14. It was then urged that the petitioners can be said to be 'workmen' as defined by the Industrial Disputes Act, 1947, termination of their services amounted to retrenchment and as no retrenchment compensation was paid to them while passing the orders of retrenchment, the orders of termination of their services are void as being not in accordance with Section 25F of the said Act. Nowhere in petition, the petitioners have stated that they were workmen as defined in the Industrial Disputes Act. The petitioners were appointed as Senior Clerks. Nowhere in the petition they have pointed out what was the nature of the duties which they were required to perform. All these facts have been assumed by the petitioners in their favour and they have come out only with a submission that termination of their services amounts to retrenchment and as no retrenchment compensation was paid to them, the orders of termination of their services are null and void. The petitioners have not even pointed out that all other conditions of Section 25F of the Industrial Disputes Act were fulfilled in their case. Thus, the petitioners want this Court to decide this question without placing sufficient and complete material before it. At one stage I pointed out to the learned advocates that if they insisted for a decision on this question in absence of sufficient material, the decision may harm the interests of the petitioners and it would be proper if the said question is kept open and is allowed to be decided by the appropriate forum after leading evidence. Both the learned advocates, however, insisted that this Court should decide this question on the basis of the material which is already on the record of the case. As pointed out above, no material has been placed before me to show that the petitioners were workmen within the meaning of that term as defined in the Industrial Disputes Act. Since it is not established that they were workmen, Section 25F of the Industrial Disputes Act would not apply; and, therefore, there was no necessity of payment of retrenchment compensation to the petitioners at the time of terminating their services. Thus, there is no substance in this contention also.

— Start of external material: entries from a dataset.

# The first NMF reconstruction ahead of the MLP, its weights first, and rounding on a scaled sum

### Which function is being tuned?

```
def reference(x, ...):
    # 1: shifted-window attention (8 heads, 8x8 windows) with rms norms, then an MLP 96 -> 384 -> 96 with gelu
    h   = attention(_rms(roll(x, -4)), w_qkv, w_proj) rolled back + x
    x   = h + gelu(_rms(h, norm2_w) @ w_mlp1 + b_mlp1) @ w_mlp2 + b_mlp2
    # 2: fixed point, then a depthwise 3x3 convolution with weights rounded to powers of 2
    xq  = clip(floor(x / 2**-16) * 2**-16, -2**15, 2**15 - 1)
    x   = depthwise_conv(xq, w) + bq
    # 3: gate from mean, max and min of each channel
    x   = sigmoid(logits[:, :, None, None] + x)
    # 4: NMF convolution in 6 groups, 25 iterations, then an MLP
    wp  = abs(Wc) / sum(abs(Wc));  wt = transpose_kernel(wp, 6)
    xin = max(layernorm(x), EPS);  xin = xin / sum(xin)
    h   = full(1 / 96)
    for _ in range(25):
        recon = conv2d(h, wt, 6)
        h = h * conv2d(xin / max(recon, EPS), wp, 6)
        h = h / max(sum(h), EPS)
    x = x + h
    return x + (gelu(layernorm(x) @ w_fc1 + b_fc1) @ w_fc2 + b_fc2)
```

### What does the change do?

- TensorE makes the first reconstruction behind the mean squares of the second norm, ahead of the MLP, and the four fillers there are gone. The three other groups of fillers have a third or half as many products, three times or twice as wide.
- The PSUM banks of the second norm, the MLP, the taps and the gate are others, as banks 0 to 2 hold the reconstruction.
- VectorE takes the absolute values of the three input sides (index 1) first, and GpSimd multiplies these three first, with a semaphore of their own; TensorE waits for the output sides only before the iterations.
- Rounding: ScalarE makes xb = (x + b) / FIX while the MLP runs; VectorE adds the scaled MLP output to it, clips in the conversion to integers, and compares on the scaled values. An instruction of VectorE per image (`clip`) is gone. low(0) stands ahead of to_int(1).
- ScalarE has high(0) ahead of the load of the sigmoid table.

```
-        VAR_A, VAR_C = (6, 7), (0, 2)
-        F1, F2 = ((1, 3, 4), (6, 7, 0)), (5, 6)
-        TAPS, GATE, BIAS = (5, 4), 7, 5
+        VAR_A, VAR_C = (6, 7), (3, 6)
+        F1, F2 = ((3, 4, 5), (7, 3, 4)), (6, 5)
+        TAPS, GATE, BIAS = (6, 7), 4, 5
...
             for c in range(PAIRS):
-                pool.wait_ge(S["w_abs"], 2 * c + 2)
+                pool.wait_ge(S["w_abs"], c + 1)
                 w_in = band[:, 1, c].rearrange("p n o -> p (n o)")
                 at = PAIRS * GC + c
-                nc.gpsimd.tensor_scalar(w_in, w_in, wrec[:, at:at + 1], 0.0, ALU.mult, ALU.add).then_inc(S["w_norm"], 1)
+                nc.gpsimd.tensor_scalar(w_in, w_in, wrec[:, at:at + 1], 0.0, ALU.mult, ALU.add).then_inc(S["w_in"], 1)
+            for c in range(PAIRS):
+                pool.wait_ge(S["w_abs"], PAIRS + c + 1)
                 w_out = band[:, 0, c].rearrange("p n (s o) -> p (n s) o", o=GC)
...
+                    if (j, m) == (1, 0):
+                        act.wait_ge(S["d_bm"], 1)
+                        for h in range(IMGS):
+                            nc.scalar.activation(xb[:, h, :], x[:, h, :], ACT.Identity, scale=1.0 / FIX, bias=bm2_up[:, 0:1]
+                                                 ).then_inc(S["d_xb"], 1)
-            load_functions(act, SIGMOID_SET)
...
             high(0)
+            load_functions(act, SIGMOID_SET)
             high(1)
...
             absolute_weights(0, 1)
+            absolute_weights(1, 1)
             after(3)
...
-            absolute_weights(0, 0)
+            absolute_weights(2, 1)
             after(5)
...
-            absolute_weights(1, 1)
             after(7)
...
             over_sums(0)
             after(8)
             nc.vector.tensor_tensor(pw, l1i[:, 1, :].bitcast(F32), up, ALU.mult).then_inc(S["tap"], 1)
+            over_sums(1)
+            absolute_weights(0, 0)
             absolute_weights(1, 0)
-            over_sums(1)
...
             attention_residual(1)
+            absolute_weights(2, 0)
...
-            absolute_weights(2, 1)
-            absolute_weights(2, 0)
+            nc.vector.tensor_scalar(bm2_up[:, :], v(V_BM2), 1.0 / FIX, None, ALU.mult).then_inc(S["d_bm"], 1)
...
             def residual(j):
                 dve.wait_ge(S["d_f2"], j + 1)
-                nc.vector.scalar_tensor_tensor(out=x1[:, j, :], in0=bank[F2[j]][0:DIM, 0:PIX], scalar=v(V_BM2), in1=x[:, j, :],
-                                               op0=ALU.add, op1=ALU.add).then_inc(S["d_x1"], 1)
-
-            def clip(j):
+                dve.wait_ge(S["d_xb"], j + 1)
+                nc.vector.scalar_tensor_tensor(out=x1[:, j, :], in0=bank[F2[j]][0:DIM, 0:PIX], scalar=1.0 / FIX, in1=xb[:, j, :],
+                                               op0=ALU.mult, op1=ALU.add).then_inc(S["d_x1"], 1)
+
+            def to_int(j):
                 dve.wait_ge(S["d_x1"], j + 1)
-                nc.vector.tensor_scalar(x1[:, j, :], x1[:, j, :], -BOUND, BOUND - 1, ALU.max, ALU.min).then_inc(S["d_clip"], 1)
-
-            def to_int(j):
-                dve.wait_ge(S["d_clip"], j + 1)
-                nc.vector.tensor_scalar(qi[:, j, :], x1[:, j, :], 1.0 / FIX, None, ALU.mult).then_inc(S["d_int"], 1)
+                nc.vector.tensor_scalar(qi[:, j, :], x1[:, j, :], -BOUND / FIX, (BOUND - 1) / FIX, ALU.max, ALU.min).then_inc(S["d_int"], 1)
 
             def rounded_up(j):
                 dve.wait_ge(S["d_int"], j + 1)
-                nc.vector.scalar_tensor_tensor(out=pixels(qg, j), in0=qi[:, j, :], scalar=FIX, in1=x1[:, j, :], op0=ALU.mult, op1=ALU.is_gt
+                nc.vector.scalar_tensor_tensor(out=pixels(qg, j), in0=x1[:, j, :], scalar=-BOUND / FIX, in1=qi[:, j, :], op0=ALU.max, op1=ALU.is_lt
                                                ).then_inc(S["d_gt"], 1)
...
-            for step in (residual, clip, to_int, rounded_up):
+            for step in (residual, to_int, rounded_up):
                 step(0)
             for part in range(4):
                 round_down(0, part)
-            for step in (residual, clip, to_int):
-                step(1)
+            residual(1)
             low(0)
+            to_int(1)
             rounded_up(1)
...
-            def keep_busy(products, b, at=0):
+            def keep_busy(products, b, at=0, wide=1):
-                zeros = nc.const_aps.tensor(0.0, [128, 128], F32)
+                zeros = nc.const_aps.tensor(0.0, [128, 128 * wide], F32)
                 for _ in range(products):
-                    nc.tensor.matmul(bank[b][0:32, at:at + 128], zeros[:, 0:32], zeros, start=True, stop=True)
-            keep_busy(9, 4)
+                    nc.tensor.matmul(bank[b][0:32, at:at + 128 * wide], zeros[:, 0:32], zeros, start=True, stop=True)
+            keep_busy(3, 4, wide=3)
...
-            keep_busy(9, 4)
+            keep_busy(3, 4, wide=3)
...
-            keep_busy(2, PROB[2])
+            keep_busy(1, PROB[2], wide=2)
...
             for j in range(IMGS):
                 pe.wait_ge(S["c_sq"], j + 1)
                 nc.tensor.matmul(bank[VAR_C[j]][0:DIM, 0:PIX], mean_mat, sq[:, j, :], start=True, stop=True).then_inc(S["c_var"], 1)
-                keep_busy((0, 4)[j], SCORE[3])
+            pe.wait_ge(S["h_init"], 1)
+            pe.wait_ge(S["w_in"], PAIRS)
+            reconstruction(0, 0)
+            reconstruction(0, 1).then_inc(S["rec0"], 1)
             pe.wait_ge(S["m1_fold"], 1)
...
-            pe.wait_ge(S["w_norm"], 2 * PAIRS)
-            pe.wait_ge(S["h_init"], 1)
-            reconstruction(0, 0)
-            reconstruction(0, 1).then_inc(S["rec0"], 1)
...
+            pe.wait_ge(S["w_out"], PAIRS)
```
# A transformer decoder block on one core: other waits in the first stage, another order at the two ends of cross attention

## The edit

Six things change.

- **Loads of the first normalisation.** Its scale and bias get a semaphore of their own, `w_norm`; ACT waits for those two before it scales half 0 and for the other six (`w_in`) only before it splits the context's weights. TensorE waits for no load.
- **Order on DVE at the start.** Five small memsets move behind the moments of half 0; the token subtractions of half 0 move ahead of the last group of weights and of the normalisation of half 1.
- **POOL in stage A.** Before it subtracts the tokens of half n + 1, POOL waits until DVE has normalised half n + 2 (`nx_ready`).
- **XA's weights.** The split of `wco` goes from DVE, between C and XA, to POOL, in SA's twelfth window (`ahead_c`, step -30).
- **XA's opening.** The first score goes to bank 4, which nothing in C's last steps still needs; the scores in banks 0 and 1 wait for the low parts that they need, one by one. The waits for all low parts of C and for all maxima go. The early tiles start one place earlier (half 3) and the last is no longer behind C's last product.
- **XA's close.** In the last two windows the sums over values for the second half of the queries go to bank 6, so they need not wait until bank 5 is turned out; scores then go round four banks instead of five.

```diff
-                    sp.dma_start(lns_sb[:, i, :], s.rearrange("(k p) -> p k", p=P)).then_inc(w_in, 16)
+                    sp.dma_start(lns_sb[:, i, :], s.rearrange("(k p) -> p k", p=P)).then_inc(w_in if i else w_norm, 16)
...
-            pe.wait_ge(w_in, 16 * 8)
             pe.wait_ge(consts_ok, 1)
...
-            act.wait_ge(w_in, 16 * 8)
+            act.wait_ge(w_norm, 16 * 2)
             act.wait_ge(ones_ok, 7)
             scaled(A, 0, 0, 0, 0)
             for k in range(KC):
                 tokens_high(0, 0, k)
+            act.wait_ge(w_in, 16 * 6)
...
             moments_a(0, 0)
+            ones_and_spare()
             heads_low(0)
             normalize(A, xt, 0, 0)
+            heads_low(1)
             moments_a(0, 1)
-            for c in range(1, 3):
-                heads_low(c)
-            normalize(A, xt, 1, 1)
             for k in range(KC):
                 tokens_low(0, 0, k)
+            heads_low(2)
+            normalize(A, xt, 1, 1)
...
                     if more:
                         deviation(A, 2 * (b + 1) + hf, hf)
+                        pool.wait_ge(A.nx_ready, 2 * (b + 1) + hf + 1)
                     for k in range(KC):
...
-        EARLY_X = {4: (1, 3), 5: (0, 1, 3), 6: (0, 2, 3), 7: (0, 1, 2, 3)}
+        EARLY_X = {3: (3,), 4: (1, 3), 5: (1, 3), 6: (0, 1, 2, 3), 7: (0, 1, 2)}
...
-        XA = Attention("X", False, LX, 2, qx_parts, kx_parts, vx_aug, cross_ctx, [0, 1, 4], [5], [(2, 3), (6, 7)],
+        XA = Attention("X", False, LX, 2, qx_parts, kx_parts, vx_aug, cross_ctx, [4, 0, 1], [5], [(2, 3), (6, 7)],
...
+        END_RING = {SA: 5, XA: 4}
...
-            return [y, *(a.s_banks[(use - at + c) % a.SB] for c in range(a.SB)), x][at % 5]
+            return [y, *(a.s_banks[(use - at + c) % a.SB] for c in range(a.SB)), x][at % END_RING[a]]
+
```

15. It was lastly urged by Mr. Takwani, the learned advocate for the petitioner in Special Civil Application No. 1889 of 1980, that the order of termination in his case was passed by the Deputy General Manager who had no authority to pass such an order. In their reply, the respondents have pointed out that the order in fact was passed by the General Manager and it was merely communicated to the petitioner by the Deputy General Manager. Thus there is no substance in this contention also.
For all these reasons, both these petitions fail and they are dismissed. Rule in each of them is discharged with no order as to costs.